Shaw and Charlotte also stayed together till her death. And Stella Campbell? She did indeed star in Shaw’s next, and greatest play: Pygmalion. He wrote the part of Eliza Doolittle for her, about a working woman who a smart guy tries to make into something more than she was. Wonder where he got that idea?

Shaw’s writings paved the way for Britain’s welfare state and social democracy. His “The Intelligent Woman’s Guide to Socialism” became a big best seller. Even today, for a mere two dollars and 99 pence, one may simply downblog it from somewhere called Amazonia. Shaw won the Nobel Prize for his dramas — and he wrote over a hundred, as many plays as Wells wrote books — history, fiction, essays and more.

Ellen Terry went on to a long career in theater even into her old age. And yes, she married the hot young actor. 
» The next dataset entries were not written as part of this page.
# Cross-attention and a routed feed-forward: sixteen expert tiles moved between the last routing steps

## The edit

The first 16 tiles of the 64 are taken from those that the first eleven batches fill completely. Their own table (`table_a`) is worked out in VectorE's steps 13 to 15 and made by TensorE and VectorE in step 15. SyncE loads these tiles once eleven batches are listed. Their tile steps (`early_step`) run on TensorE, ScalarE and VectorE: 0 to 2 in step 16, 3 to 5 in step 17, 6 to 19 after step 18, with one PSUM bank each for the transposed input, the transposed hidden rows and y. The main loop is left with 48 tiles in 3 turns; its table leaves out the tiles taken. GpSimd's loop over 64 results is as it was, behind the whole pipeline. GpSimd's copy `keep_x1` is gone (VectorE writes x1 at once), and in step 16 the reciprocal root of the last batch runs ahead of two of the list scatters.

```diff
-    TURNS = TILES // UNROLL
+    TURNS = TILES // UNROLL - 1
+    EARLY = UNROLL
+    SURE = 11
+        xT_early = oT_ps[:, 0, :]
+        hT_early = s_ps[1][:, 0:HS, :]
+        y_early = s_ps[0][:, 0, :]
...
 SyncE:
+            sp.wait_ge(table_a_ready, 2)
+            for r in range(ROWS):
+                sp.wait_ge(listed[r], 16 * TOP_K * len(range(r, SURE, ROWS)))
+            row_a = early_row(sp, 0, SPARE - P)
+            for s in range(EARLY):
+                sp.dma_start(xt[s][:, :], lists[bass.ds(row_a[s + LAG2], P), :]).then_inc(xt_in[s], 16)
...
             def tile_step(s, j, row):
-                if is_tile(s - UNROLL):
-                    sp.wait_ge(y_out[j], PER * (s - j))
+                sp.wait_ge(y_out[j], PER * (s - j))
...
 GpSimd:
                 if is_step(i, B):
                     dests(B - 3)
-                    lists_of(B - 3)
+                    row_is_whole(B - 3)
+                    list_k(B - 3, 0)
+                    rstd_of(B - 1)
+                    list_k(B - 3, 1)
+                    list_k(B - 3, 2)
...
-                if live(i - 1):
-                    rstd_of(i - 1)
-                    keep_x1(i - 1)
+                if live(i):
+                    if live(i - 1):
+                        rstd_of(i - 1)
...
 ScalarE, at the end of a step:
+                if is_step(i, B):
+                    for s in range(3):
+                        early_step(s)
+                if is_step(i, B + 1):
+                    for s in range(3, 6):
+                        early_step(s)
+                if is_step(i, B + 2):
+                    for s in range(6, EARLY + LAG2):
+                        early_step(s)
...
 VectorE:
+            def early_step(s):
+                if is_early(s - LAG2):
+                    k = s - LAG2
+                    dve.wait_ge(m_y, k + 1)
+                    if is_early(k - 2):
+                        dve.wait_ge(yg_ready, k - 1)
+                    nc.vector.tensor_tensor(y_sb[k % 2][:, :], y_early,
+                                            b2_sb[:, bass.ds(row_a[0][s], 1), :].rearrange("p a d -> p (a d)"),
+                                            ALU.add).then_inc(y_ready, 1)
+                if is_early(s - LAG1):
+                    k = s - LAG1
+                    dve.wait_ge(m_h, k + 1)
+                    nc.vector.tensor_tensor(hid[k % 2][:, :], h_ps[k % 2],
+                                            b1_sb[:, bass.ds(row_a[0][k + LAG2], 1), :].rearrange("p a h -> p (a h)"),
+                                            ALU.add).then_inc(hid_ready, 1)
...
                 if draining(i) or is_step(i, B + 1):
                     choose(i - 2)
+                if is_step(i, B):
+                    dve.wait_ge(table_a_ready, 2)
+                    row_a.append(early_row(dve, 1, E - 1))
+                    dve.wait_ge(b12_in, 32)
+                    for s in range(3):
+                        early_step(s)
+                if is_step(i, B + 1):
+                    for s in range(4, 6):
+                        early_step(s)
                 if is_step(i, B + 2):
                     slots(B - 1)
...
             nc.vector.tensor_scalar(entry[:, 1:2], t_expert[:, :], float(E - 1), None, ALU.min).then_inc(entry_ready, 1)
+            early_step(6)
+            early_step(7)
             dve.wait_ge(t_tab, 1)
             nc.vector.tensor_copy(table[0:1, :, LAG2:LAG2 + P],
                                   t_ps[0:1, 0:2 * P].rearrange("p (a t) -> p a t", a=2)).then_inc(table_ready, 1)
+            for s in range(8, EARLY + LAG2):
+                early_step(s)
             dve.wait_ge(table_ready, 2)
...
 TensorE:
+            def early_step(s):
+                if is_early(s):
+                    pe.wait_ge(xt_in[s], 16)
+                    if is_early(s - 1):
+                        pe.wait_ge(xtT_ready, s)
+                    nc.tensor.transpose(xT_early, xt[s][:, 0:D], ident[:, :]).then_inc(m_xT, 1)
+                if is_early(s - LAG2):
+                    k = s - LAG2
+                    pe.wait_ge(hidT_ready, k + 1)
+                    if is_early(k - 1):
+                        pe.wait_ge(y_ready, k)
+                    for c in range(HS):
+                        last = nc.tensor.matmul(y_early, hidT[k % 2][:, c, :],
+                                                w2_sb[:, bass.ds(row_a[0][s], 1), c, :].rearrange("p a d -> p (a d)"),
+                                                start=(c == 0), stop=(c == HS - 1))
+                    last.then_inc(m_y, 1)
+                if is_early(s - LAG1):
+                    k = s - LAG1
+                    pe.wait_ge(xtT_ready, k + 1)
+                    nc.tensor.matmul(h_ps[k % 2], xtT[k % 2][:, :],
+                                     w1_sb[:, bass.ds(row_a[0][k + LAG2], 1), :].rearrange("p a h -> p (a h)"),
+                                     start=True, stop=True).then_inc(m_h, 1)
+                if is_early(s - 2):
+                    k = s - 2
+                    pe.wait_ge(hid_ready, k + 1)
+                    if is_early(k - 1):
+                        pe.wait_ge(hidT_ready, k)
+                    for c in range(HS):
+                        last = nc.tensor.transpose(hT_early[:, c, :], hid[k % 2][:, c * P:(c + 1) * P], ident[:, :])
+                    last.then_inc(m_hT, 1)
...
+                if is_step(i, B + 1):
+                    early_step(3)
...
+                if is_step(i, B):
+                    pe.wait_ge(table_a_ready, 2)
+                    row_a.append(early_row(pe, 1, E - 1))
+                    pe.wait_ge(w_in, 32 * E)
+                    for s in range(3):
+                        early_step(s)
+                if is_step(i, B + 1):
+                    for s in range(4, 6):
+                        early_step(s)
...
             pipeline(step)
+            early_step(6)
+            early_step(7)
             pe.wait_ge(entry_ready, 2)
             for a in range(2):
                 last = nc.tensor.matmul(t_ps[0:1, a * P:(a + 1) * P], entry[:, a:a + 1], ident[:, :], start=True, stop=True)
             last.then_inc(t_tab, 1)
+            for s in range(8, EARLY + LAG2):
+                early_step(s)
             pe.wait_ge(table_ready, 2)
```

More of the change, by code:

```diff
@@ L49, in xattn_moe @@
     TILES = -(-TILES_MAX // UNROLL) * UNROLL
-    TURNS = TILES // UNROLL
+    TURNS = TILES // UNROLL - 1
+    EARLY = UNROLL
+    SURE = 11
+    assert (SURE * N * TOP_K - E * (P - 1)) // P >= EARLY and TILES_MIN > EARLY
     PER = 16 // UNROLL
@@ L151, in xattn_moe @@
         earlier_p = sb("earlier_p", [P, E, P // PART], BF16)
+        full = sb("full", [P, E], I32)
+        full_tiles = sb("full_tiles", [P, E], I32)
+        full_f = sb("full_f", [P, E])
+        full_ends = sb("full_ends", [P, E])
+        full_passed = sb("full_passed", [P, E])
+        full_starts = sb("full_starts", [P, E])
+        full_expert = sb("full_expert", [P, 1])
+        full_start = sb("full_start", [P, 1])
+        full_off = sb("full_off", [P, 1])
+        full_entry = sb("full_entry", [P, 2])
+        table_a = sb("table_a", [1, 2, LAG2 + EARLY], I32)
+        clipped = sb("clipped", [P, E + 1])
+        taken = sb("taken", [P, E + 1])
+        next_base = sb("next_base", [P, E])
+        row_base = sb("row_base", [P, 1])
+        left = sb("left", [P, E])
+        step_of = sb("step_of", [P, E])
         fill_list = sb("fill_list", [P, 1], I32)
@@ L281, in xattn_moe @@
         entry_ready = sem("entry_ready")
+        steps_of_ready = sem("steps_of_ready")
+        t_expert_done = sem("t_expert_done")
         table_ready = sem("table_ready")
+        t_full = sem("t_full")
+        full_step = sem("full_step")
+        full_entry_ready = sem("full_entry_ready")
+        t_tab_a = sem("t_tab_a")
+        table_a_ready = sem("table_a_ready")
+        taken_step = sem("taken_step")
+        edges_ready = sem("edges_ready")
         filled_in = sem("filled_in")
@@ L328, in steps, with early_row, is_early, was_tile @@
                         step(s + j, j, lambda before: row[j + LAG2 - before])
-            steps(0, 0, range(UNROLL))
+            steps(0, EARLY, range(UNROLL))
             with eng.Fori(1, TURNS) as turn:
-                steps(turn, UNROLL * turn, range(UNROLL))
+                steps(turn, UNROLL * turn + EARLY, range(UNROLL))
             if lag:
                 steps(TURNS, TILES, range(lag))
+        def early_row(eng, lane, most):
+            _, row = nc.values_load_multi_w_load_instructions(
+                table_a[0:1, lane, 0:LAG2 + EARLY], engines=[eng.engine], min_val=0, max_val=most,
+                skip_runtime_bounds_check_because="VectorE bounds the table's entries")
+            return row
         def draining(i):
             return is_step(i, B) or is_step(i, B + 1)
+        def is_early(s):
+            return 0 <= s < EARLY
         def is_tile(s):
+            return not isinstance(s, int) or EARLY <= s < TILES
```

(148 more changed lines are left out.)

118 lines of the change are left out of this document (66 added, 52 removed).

Shaw and Wells kept up a lifelong friendship and correspondence that has been collected in book form (a valuable resource for us), sometimes joining forces, more often debating and disagreeing. Wells asked Shaw once why two people who liked and admired each other so much and agreed on so much always ended up bickering. “You might as well ask why the sky is blue and the leaves are green,” GBS wrote back.  If you care about the truth and making the world better, then you have to fight for your beliefs — without taking it too personally or permanently losing our friendships. That’s something we 21st century American twitters could learn.